Items from a dataset:
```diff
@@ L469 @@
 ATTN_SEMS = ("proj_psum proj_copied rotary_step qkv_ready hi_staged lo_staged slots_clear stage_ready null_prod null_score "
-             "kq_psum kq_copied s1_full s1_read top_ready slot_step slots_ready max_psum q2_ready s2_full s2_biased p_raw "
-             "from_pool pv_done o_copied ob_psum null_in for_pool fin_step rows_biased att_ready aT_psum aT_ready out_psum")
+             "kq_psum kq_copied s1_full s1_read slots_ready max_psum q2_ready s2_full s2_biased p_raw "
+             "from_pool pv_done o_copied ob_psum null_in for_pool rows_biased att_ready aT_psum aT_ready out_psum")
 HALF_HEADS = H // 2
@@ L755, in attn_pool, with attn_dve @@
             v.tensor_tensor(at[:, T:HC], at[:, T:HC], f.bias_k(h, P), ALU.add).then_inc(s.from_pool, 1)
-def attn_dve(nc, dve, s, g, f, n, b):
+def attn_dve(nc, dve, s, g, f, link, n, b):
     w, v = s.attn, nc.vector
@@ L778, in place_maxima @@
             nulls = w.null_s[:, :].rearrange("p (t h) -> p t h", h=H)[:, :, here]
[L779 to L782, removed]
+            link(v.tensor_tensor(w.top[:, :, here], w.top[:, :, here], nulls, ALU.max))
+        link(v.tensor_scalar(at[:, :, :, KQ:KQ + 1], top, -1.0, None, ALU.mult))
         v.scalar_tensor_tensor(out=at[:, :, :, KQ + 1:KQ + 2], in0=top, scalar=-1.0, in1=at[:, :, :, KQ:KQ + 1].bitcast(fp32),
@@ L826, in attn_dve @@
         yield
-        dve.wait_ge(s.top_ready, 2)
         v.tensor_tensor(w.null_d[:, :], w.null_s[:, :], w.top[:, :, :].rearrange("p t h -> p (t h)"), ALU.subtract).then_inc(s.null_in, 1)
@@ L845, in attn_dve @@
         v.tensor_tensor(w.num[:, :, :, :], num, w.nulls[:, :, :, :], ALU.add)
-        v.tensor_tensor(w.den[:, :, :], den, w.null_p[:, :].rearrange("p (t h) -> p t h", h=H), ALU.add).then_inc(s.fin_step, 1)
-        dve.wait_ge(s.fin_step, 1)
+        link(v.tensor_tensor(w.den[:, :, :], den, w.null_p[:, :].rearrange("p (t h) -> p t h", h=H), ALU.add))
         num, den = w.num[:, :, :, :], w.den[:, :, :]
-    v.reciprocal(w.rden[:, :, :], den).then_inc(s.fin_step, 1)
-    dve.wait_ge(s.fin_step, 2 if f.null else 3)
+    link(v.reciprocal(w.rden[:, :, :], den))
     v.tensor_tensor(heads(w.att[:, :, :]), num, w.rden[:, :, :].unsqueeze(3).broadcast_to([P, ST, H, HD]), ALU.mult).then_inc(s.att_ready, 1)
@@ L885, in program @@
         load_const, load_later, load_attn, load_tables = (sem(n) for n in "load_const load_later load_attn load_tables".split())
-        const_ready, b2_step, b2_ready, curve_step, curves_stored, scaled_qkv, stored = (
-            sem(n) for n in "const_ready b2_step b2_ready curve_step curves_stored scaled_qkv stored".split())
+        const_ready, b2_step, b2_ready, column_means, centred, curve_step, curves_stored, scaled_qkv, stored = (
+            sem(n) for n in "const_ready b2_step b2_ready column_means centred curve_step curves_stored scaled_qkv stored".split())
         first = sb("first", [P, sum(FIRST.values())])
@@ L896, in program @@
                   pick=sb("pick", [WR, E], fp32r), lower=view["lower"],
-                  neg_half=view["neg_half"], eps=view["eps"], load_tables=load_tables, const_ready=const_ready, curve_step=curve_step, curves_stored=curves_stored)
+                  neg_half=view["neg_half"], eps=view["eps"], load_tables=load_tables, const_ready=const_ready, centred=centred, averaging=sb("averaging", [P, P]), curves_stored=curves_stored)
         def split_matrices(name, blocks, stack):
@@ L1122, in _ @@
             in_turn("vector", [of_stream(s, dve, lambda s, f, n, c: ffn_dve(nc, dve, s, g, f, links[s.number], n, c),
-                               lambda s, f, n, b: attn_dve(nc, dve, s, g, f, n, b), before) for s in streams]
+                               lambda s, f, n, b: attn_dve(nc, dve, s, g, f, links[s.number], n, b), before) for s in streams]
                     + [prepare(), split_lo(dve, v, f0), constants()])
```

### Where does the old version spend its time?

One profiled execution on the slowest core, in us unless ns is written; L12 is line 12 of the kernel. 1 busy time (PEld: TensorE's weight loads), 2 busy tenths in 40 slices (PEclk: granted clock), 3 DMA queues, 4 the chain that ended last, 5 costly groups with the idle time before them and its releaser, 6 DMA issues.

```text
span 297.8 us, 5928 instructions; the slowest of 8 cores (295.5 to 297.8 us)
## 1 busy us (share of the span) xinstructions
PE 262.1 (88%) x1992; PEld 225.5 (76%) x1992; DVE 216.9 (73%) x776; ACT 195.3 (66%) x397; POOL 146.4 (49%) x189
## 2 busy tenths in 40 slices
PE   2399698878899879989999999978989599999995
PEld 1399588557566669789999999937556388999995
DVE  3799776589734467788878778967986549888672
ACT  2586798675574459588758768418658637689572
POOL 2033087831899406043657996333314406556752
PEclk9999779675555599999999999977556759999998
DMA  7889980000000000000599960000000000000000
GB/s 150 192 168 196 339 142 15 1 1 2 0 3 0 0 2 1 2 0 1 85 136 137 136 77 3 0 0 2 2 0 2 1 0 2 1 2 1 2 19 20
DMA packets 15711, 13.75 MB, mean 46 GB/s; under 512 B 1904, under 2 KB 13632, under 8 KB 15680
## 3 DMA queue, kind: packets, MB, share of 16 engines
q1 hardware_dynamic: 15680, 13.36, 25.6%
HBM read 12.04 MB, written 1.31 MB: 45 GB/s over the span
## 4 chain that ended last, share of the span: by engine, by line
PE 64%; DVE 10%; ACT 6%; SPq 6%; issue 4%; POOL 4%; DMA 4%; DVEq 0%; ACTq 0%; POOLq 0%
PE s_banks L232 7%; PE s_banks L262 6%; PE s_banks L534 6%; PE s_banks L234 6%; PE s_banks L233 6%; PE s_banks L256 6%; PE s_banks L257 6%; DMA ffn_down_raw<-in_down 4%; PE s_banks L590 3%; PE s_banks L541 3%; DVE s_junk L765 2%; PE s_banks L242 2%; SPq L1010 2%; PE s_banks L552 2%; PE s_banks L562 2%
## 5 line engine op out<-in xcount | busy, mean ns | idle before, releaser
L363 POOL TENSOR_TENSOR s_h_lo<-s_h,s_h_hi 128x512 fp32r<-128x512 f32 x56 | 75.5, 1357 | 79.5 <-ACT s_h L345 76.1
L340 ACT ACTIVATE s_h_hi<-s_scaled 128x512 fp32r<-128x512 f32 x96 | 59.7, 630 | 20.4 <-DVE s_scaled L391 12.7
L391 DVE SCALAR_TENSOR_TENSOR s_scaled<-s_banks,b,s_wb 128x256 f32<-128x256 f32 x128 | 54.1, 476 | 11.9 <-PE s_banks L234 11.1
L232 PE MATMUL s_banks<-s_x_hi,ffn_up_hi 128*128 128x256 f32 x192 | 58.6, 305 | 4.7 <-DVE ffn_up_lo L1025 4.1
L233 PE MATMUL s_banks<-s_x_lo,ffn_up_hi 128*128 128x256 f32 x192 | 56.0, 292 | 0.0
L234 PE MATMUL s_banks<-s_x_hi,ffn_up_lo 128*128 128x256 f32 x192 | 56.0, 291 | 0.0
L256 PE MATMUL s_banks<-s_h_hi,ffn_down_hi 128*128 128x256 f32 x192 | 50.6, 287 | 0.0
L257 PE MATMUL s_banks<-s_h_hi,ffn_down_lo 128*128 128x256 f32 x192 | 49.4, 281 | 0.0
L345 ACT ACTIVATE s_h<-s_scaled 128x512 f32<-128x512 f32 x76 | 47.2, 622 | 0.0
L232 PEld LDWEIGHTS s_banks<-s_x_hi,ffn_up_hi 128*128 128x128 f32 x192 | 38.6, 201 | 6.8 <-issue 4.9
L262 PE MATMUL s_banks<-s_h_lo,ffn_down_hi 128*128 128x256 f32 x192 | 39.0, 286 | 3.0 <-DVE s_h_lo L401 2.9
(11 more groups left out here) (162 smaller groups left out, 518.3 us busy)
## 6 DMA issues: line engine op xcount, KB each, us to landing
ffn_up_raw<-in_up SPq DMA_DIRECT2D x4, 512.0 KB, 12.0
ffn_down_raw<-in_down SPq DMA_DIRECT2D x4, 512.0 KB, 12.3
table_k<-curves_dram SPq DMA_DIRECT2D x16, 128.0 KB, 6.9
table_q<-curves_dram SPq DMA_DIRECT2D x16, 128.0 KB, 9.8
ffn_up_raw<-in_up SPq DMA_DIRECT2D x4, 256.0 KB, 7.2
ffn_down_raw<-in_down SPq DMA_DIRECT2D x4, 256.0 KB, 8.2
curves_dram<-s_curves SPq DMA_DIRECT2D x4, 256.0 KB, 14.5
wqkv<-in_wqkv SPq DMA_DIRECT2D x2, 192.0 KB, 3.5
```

Your goal — Among the lines of the records, copy out each one that contains the word "number".

Exercise solution —
             in_turn("vector", [of_stream(s, dve, lambda s, f, n, c: ffn_dve(nc, dve, s, g, f, links[s.number], n, c),
+                               lambda s, f, n, b: attn_dve(nc, dve, s, g, f, links[s.number], n, b), before) for s in streams]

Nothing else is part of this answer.